Ecobonus, sismabonus, risparmio energetico e FV con accumulo esame Decreto Rilancio


Dano La proposta è ASSURDA!
Questo 110 sta facendo veramente danni...
Non c'è più materiale, non ci sono operatori e manovalanza, non ci sono tecnici liberi... e mi sembra che non ci sia neanche più raziocinio...
Ma i cadaveri, si sa, scorrono lungo il fiume... basta attendere...

Se io eseguo il primo pagamento con bonifico parlante nel 2021, e quando uscirà la precompilata per il 730 2022 ancora non avrò finito i lavori con asseverazione e richiesta di cessione del credito, quel primo pagamento del 2021 dovrei trovarmelo automaticamente tra le detrazioni nel 730.
Mi è successo proprio quest'anno in quanto ho sostenuto una spesa a dicembre 2020 per una piccola opera di ristrutturazione. A gennaio ho effettuato pratica di cessione del credito a Poste Italiane e a Febbraio ho ricevuto il credito maturato, ma nella dichiarazione, il commercialista mi ha inserito (ha detto che è stato automatico ma non ho certezza) la cifra da portare in detrazione, nonostante io abbia ceduto il credito. Quindi ho fatto eliminare tale importo dalla dichiarazione. Però se no me ne fossi accorto...
Il commercialista mi ha confermato che il dato è scaturito direttamente dall'AdE, forse perchè il pagamento è avvenuto nel 2020 e la cessione del credito nel 2021... Ma non ho certezza...

saluti
 
Se esegui un bonifico nel 2021 non te lo troverai automaticamente nella precompilata 730/2022. Vedrai tra i dati che c'è un bonifico, ma non verrà compilato il modello 730 perchè il sistema non sa se quel pagamento è per superbonus, ecobonus, ristrutturazioni.

Se è tua intenzione fruire della cessione del credito ed i lavori sono ancora in corso nel 2022, dovrai comunque cedere il credito per i bonifici effettuati nel 2021 ed inviare la comunicazione all'Agenzia delle Entrate entro Marzo 2022 (quest'anno avevano esteso il termine al 15 Aprile).
 
Se esegui un bonifico nel 2021 non te lo troverai automaticamente nella precompilata 730/2022. Vedrai tra i dati che c'è un bonifico, ma non verrà compilato il modello 730 perchè il sistema non sa se quel pagamento è per superbonus, ecobonus, ristrutturazioni.
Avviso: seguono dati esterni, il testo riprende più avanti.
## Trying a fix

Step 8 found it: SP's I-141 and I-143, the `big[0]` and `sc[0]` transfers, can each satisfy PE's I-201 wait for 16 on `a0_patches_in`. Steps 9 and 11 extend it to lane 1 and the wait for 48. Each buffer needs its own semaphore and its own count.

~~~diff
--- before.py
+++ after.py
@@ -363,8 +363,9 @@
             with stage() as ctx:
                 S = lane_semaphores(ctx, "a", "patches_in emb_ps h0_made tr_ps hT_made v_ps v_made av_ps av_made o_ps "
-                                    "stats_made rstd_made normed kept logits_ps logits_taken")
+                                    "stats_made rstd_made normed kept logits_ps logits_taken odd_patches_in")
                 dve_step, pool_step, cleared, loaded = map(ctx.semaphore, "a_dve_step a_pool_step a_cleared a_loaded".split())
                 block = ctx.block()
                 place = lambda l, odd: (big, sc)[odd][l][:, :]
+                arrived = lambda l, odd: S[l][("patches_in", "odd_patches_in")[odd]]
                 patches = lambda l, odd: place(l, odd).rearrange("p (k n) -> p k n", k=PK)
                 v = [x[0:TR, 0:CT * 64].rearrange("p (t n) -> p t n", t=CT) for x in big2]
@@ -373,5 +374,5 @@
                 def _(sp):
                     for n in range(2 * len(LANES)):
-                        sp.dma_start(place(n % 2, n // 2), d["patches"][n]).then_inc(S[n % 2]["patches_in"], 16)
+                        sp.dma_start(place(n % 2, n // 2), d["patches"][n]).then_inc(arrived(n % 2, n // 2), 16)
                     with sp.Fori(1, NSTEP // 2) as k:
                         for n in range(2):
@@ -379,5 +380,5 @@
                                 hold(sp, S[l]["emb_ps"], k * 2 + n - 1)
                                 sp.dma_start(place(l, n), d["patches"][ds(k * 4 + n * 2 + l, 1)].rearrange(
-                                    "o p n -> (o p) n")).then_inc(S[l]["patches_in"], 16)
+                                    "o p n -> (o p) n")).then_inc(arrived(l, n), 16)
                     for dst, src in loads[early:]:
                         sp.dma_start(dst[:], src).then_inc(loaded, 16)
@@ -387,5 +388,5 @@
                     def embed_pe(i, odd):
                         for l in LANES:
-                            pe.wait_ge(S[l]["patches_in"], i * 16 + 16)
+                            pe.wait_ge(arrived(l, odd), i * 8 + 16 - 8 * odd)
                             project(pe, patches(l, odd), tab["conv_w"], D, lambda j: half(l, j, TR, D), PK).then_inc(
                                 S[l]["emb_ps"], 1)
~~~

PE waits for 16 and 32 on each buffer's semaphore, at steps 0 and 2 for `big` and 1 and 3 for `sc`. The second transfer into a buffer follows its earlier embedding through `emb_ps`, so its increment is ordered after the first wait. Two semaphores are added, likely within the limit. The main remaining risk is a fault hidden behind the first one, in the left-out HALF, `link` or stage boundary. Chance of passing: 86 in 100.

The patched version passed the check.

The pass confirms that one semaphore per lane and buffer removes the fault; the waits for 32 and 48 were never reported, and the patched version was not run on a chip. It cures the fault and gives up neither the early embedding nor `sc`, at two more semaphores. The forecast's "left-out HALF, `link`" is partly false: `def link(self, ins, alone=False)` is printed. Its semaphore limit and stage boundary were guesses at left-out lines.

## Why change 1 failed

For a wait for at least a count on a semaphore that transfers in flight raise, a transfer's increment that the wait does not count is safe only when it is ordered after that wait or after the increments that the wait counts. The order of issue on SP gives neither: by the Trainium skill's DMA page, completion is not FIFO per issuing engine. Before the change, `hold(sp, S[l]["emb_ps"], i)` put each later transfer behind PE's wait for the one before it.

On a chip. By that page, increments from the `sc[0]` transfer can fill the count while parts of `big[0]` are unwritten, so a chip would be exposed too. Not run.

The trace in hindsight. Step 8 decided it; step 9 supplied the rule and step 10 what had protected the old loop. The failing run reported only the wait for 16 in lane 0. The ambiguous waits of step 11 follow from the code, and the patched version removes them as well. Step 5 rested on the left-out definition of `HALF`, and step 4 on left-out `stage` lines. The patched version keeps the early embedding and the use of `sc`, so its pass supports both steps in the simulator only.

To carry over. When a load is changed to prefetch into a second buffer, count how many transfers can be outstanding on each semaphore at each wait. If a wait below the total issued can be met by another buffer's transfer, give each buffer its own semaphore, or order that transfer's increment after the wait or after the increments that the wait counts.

Si esatto, lo vedrei tra le spese effettuate ma allora non dovrei inserirlo nel 730 se volessi cedere tale credito?

Se invece volessi tenermi la detrazione per quella specifica spesa del 2021 e cedere tutte le altre nel 2022? Potrei? E quindi andrei a inserirlo nel 730 2022?

Grazie
 
Si esatto, lo vedrei tra le spese effettuate ma allora non dovrei inserirlo nel 730 se volessi cedere tale credito?

Se invece volessi tenermi la detrazione per quella specifica spesa del 2021 e cedere tutte le altre nel 2022? Potrei? E quindi andrei a inserirlo nel 730 2022?

Grazie

La legge parla di possibilità di opzione tra detrazione o cessione credito/sconto in fattura per SAL. Devi vedere se puoi rientrare nella casistica prevista dalla legge: "L’opzione di cui al comma 1 può essere esercitata in relazione a ciascuno stato di avanzamento dei lavori. Ai fini del presente comma, per gli interventi di cui all’articolo 119 gli stati di avanzamento dei lavori non possono essere più di due per ciascun intervento complessivo e ciascuno stato di avanzamento deve riferirsi ad almeno il 30 per cento del medesimo intervento."
 
può convenire la sola detrazione del 65% e così uno sceglie al meglio senza dover sottostare ai diktat ed alle scelte non ottimali pel cliente da parte delle imprese rapaci del 110%?
 
può convenire la sola detrazione del 65% e così uno sceglie al meglio senza dover sottostare ai diktat ed alle scelte non ottimali pel cliente da parte delle imprese rapaci del 110%?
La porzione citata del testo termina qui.